のん気な男爵令嬢

神無乃愛

仕掛けた罠1

 正直な話、「引っかかればいいなー」くらいの気持ちだった。そうマイヤは述べた。
 ヴァルッテリも「子供でも引っかからないんじゃないかな」と述懐した。
 ウルヤナは「こんなふざけたことで主を危険な目に」と嘆き、ガイアは「王国も帝国も末期ですねぇ」と呆れた。

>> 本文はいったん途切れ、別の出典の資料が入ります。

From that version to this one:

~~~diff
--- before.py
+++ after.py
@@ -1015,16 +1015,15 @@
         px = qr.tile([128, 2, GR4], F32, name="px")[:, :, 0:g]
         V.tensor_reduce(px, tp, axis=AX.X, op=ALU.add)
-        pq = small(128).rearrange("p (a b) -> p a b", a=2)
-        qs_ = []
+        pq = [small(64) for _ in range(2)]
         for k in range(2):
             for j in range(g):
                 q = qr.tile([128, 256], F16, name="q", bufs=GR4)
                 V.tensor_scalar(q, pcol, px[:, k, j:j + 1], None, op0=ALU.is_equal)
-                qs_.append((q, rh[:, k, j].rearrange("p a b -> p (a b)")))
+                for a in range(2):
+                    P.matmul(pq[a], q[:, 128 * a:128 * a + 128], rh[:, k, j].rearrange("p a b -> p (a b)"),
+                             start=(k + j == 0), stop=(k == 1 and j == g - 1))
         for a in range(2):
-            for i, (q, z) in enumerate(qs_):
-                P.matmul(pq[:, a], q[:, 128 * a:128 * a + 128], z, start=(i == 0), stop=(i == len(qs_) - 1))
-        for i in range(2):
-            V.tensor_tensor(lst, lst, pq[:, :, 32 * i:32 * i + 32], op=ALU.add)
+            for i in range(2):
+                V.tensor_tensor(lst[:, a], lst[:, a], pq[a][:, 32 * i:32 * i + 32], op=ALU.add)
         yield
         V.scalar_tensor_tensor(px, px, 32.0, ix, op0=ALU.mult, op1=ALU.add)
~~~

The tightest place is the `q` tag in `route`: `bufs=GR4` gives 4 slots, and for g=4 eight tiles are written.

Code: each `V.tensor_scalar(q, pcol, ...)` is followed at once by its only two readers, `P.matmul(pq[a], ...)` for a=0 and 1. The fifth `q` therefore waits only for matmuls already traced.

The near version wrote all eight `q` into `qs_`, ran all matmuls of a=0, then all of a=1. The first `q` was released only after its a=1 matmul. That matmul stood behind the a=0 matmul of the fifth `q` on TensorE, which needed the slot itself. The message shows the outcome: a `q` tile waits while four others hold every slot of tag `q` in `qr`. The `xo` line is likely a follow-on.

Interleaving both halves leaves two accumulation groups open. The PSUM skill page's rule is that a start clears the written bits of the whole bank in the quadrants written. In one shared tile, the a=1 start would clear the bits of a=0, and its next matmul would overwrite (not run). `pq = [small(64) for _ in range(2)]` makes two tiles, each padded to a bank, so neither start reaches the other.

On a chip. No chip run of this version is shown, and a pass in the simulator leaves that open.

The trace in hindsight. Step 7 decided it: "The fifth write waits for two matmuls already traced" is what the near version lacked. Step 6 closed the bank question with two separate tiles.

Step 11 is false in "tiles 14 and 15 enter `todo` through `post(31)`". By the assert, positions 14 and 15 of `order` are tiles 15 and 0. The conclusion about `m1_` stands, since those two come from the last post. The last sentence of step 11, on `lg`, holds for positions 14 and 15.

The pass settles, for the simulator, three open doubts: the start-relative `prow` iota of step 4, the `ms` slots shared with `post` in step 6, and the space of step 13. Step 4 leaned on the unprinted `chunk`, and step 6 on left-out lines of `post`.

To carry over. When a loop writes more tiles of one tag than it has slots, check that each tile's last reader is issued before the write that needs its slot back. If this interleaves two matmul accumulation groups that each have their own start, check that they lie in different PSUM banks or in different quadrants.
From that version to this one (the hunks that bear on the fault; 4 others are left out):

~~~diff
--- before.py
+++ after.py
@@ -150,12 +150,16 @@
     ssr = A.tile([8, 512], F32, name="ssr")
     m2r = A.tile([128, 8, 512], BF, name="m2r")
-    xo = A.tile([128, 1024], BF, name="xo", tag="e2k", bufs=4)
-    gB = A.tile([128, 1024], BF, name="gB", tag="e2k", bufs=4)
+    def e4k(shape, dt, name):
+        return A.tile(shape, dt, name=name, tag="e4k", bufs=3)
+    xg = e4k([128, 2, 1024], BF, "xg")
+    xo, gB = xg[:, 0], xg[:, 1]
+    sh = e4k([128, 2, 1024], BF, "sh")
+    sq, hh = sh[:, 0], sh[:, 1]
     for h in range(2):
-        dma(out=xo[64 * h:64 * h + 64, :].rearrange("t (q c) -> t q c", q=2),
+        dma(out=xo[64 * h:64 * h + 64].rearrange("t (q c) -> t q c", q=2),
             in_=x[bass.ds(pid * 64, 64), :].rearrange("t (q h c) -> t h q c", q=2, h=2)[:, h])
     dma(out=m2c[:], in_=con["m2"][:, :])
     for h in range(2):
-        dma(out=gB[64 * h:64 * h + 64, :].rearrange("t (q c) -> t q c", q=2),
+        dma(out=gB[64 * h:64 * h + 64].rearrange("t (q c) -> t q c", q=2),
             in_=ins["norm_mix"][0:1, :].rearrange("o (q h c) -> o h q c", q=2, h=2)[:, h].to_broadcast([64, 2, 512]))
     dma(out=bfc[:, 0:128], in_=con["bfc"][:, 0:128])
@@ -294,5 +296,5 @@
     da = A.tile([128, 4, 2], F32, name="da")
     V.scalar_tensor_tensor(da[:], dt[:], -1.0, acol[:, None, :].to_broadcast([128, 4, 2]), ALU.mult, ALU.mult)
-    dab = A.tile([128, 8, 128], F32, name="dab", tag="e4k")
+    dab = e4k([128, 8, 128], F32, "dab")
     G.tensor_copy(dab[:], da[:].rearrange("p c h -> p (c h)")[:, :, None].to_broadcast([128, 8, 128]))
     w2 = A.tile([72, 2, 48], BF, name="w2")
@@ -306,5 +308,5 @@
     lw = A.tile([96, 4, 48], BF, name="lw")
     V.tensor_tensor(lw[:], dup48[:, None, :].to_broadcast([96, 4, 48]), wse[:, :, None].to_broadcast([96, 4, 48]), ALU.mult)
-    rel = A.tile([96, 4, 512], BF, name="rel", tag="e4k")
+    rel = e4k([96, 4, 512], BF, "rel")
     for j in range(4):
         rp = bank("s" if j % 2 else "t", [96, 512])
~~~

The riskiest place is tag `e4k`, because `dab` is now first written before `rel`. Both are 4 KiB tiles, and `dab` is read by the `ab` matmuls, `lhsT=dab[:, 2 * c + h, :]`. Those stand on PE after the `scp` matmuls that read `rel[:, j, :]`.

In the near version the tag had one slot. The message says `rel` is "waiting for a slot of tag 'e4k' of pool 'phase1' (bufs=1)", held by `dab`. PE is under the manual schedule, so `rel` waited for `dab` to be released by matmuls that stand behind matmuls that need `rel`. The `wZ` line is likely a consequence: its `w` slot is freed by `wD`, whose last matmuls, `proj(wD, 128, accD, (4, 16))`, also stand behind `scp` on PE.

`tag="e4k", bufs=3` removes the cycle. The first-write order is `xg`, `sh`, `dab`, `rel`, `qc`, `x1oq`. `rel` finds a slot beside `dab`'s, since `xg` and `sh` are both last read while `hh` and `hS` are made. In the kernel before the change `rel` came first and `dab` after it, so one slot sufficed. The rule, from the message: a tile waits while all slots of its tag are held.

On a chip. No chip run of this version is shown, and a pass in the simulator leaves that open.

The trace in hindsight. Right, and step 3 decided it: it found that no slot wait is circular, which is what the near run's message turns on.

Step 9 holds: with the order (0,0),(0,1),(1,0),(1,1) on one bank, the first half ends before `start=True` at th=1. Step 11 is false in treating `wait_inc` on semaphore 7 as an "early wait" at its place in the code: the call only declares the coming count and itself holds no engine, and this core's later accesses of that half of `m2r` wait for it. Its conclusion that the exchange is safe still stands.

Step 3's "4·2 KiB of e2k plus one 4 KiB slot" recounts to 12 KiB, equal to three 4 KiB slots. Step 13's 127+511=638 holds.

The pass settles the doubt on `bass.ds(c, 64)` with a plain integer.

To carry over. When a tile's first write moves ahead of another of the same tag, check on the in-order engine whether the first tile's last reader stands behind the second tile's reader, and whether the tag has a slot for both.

 ありていに言えば、これほど愚かな策が功を奏すなどと誰一人思っていなかったのだ。

 冒険者のパーティ編成は四人までと規約で決まっているため、誰を残すのか揉めた。結局アハトとベレッカが残ることになったのだが、決めた方法がコインの裏表という、ある意味怨みっこなしな方法だった。

「どのような薬草の説明を望みますか?」
 マイヤがにこりと微笑みながら、ヴァルッテリに訊ねた。
「俺は詳しく知らないけど、性病? の薬? あれの薬草……」
「最初から秘匿薬草を振らないでくださいませ」
「……やっぱり? じゃあ、オーソドックスにヒーリングポーションとマナポーションの原材料かな」
 分かっていて聞くな。近くで採取している領民がすぐさま突っ込みを入れていた。
「結構いらっしゃるんですよ。密偵とか、探りに来る方々が」
 調合師でも処方箋を盗もうとしておりますからね、とガイアも笑っていた。
「アベスカ家の名前さえ出さなければ、そのあたりは放っておりますけど」
「放っておくの!?」
「? 薬草の種類と処理方法は秘匿しておりますが、作り方は公開しておりますわよ」
 秘匿している理由が、危険な場所にある薬草を使用しているためだとか、処理方法が危険というのは置いておく。作っていけば、徐々に公開される内容でもある。
「作り方だけ、、は簡単ですし、マナポーションにも応用がききますから」
 ただし、その作業、調合スキルのない者が使用するとなれば、スキル持ちの十倍必死にならないとごみになる時が多い。帝都で「倍以上」とマイヤは述べたが、本当はそれくらいの覚悟が必要なのだ。
「ヒーリングポーション用薬草の殆どは、畑の隅で栽培しておりますわ。ですので、こちらも割愛ですわね」
 普通は植えない、そうウルヤナが力なく言うものの、周囲の領民は「味付け用に昔から薬草は作ってたからな」と取り合わない。
「……まさか、と思うけど」
「『ドクヤライ』と『ペッパーボム』、『マナソウル』『アクアソルト』は香辛料素材として、畑栽培ですわ」
「えっとね……なんで?」
「祖父が立て直すまで貧しかったというのが理由だそうですわ。『ドクヤライ』があれば、魔獣に残った多少の毒素は無効化しますし、『ペッパーボム』は少量で身体を温めつつ、火が付きにくいときの起爆剤として最高ですし」
 もちろん「マナソウル」や「アクアソルト」もそういった理由があって栽培している。

 余談だが、「ドクヤライ」は毒消し薬の、「ペッパーボム」はポーション系の、「マナソウル」はマナポーション、「アクアソルト」はヒーリングポーションの材料だ。
 簡単なヒーリングポーションなら、「ペッパーボム」少量と「アクアソルト」、それから水があれば作れる。
「……あっそ。これ、帝国の貧しい寒村で試験運用してもいい?」
「どうぞご自由に」
 出来るかどうかは分からないが。それで少しでも富めば、いいと思っている。
「こちらが、マナポーションの材料、『妙樹みょうじゅ』ですわ」
「……立派な樹だ」
「そうですわね。樹齢千年は超えるかと。葉も樹皮も樹液も材料ですから、保存には気を使っておりますの。そして、この妙樹の巨木が境界ラインですわ」
 境界ラインとは何ぞや、そうヴァルッテリたちが思っている間に、魔獣の群れが妙樹の後ろから現れた。
「確かに危険だ」
「お分かりいただけて嬉しいですわ」
 嬉しくないっ! そんな言葉がヴァルッテリとウルヤナから聞こえたが、マイヤは無視した。マイヤに戦うすべはないのだ。

 こういう時、戦力がいなマイヤは大人しくしているのがいい。狩りは得意なものに任せて、少しばかり採取をしよう。毎度のことながらそう動いているマイヤはその場にしゃがんだ。

 それが合図となり、ガイアは魔獣の駆逐に入った。

「それが合図ってどうなの!?」
 その叫びも当然、マイヤは無視して野生のペッパーボムとアクアソルトを採取していた。